Хотя Винтий занимал самое высокое положение при дворе Гальбы, Корнелий Лакон, префект претория, также имел большое влияние; и сочетание самого подлого из людей с самым порочным [4] объединяло против правительства принца, которого они обступали, ненависть и презрение. В разделе власти с ними участвовал вольноотпущенник Икел, или Марциан. Вместе они составляли триумвират наставников – так их называли в Риме, – которые не отходили от слабого старика и вели его по своему усмотрению.
Их воздействию следует приписать почти все ошибки Гальбы. Без сомнения, он был ограниченного ума, скуп, суров до жестокости; но в глубине души имел самые честные намерения: он любил справедливость, порядок, законы. Эти качества, столь ценные в государе, оказались бесполезны для общественного блага из-за слепого доверия, которое он питал к министрам, искавшим лишь собственной выгоды. Принц желал добра, а творилось зло с необузданной свободой. Вину возлагали на Гальбу, справедливо считая его ответственным за дурное поведение тех, кто злоупотреблял его властью. Ибо, по меткому замечанию Диона, частным лицам достаточно не совершать несправедливостей, но те, кто управляет, должны даже предотвращать их совершение другими. Для страдающих неважно, от кого исходит зло, раз они становятся его жертвами.
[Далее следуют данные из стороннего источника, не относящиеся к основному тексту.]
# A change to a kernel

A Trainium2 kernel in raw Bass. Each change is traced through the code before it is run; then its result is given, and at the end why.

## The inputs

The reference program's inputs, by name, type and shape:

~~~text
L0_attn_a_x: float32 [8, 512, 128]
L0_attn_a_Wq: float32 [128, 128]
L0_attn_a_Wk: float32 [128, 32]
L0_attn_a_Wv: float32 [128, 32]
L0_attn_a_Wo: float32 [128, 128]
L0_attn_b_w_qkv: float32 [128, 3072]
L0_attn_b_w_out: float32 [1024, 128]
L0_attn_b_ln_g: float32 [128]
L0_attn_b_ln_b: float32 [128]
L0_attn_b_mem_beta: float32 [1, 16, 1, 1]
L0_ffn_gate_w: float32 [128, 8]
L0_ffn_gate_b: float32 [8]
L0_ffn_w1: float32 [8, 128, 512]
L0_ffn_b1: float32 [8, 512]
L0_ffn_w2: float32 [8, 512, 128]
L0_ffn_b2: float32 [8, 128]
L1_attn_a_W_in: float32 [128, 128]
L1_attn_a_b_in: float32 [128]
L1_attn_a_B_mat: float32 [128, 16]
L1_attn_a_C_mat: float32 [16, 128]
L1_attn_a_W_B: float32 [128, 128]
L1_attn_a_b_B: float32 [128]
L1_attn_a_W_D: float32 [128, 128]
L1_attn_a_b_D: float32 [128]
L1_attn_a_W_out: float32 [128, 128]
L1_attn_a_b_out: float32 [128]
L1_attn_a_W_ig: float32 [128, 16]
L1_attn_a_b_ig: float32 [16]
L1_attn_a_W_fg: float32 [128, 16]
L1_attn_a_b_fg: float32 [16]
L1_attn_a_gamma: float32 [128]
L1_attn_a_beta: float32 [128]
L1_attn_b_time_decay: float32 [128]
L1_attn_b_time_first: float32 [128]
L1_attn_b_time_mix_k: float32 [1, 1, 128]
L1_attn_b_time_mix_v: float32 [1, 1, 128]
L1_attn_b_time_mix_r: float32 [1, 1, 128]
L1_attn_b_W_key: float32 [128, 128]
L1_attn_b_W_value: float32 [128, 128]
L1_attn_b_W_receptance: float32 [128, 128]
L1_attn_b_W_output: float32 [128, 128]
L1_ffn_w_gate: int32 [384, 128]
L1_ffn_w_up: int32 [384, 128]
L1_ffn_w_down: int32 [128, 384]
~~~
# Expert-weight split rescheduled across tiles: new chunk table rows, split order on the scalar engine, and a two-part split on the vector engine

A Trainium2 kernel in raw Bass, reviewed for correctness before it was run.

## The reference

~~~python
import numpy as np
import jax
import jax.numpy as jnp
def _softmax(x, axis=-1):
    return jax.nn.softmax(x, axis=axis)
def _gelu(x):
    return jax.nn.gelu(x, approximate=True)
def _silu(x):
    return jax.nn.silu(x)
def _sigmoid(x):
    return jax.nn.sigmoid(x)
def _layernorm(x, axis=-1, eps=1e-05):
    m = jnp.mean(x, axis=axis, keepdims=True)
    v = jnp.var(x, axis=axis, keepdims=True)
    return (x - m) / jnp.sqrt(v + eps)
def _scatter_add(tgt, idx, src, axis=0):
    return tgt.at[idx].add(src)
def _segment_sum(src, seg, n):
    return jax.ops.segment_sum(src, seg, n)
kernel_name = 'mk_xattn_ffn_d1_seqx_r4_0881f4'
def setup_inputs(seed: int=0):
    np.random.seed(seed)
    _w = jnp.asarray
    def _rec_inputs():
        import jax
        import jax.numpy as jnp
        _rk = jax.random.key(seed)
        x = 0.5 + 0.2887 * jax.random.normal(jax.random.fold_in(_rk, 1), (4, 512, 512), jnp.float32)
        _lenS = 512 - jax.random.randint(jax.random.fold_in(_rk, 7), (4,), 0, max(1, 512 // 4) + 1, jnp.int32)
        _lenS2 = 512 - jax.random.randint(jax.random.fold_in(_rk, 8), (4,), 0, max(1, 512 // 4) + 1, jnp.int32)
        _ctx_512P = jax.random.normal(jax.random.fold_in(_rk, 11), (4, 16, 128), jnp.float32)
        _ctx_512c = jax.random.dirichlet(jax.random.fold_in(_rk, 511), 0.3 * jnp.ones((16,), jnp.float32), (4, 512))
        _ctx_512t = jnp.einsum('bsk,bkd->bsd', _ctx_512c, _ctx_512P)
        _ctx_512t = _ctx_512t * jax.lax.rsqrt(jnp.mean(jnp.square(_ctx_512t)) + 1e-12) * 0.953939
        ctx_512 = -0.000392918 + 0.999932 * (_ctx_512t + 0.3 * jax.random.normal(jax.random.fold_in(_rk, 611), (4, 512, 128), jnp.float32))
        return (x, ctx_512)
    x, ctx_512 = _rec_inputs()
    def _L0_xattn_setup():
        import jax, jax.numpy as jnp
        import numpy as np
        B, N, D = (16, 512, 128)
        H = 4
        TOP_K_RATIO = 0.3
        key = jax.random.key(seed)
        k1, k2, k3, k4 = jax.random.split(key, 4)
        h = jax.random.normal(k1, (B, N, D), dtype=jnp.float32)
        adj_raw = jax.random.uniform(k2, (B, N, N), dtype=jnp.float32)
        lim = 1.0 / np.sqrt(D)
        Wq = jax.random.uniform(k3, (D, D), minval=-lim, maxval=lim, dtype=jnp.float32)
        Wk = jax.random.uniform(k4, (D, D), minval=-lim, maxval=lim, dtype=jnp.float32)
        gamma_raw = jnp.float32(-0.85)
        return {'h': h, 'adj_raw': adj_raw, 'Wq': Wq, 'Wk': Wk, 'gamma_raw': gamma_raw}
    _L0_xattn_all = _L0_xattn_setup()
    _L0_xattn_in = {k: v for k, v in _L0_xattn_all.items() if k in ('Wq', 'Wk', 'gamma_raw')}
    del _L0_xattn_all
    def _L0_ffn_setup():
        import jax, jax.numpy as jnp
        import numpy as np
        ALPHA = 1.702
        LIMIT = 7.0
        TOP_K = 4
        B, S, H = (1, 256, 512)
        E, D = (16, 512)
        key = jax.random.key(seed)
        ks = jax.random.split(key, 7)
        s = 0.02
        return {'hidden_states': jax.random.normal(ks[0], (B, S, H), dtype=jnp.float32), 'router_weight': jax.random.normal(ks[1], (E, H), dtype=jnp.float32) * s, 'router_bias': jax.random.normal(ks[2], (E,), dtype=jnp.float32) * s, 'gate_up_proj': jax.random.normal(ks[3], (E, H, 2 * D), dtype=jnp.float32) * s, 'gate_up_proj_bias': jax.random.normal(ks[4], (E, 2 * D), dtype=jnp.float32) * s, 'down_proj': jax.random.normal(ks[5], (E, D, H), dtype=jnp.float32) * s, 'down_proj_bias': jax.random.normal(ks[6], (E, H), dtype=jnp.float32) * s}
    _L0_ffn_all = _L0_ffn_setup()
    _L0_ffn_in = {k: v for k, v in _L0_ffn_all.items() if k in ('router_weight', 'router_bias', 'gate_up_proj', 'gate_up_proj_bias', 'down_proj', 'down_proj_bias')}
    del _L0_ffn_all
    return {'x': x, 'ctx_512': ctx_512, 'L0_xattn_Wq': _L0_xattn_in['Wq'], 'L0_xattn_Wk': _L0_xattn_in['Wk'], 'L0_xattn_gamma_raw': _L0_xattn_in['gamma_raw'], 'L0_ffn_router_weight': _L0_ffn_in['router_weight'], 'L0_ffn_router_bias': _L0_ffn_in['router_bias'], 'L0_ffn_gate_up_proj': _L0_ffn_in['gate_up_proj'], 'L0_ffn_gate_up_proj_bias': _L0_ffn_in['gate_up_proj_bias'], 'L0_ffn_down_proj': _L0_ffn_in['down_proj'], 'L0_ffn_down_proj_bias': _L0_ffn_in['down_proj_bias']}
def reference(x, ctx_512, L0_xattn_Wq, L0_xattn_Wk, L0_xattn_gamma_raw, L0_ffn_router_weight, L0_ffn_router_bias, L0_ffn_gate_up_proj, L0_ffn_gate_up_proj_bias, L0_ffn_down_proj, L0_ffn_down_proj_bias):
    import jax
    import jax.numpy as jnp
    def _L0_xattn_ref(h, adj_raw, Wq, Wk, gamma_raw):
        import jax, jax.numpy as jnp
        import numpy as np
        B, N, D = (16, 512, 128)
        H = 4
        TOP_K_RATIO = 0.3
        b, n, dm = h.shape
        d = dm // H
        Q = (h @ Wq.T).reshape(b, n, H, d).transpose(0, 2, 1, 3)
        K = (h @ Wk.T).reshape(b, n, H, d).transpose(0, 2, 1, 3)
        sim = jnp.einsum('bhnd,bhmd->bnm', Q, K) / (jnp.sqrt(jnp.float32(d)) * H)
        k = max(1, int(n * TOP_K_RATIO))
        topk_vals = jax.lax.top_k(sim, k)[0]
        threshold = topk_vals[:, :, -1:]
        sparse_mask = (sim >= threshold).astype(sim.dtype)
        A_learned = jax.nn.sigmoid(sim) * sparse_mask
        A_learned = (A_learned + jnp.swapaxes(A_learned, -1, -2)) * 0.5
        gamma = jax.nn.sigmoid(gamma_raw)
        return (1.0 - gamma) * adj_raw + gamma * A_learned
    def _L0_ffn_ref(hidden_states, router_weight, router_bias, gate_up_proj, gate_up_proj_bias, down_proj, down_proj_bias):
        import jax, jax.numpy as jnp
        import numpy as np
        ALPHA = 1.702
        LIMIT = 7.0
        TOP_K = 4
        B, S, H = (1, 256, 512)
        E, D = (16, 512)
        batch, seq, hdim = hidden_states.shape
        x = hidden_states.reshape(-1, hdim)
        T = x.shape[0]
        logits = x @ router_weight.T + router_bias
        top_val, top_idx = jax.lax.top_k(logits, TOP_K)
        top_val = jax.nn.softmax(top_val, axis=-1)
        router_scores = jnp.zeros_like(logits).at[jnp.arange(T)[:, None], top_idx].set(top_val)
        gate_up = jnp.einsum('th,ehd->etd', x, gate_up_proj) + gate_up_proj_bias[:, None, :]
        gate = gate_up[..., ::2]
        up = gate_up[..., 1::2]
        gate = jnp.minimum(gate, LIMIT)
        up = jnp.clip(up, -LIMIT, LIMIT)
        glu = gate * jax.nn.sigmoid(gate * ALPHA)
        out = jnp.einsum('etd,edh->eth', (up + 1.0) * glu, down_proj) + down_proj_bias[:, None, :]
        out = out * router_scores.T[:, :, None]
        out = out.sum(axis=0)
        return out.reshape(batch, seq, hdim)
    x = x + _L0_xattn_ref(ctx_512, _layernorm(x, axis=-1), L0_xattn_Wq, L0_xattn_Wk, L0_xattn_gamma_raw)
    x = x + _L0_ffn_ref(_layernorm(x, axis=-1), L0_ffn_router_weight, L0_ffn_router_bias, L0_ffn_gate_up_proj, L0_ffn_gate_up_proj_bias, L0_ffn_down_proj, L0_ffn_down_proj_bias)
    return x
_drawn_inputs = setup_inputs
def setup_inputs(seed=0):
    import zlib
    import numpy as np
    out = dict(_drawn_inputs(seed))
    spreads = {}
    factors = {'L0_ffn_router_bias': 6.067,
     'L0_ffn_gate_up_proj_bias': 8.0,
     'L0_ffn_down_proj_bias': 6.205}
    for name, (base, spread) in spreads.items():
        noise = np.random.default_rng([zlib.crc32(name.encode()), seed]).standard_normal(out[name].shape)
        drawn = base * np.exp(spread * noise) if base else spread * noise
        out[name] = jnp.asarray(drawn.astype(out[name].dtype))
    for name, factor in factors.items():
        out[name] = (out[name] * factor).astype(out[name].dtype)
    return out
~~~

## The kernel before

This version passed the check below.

Я уже говорил, что Гальба оттолкнул от себя умы различными актами жестокости против знатных особ. Он даже напускал на себя устрашающий вид, надев военную тунику, будто собирался начать или вести войну, и носил кинжал, который, привязанный к шее лентой, свисал у него на груди. Почти весь свой путь он проделал в этом наряде, который делал дряхлого, страдающего подагрой старика скорее смешным, чем страшным; и вернулся к мирной одежде лишь после смерти Нимфидия, Мацера и Капитона. Деяния соответствовали этим угрожающим заявлениям. Он сурово обошелся с городами Испании и Галлии, которые медлили объявить себя за него; одних наказал увеличением податей, других – разрушением их стен. Он казнил управляющих и других чиновников вместе с их женами и детьми. Но ничто не сделало его более ненавистным, чем резня, запятнавшая и наполнившая ужасом его вступление в Рим. Морские солдаты, которых Нерон сформировал в легион и которые благодаря этому приобрели более почетное воинское звание у римлян, встретили Гальбу у Понте-Моле, в трех милях от города, и громкими криками потребовали подтверждения милости его предшественника. Гальба, строго придерживавшийся воинской дисциплины, отложил рассмотрение их просьбы. Они поняли, что эта отсрочка равносильна отказу, и стали настаивать непочтительно, а некоторые даже обнажили мечи. Эта дерзость заслуживала наказания; но Гальба перешел границы, приказав сопровождавшей его кавалерии перебить этих несчастных. Они не были должным образом вооружены и не оказали сопротивления, что не помешало их бесчеловечному избиению, в котором полегли многие тысячи. Некоторые сдались, умоляя о милости императора, и были подвергнуты децимации. Это кровавое деяние вызвало справедливые жалобы и поразило ужасом даже тех, кто был его исполнителем.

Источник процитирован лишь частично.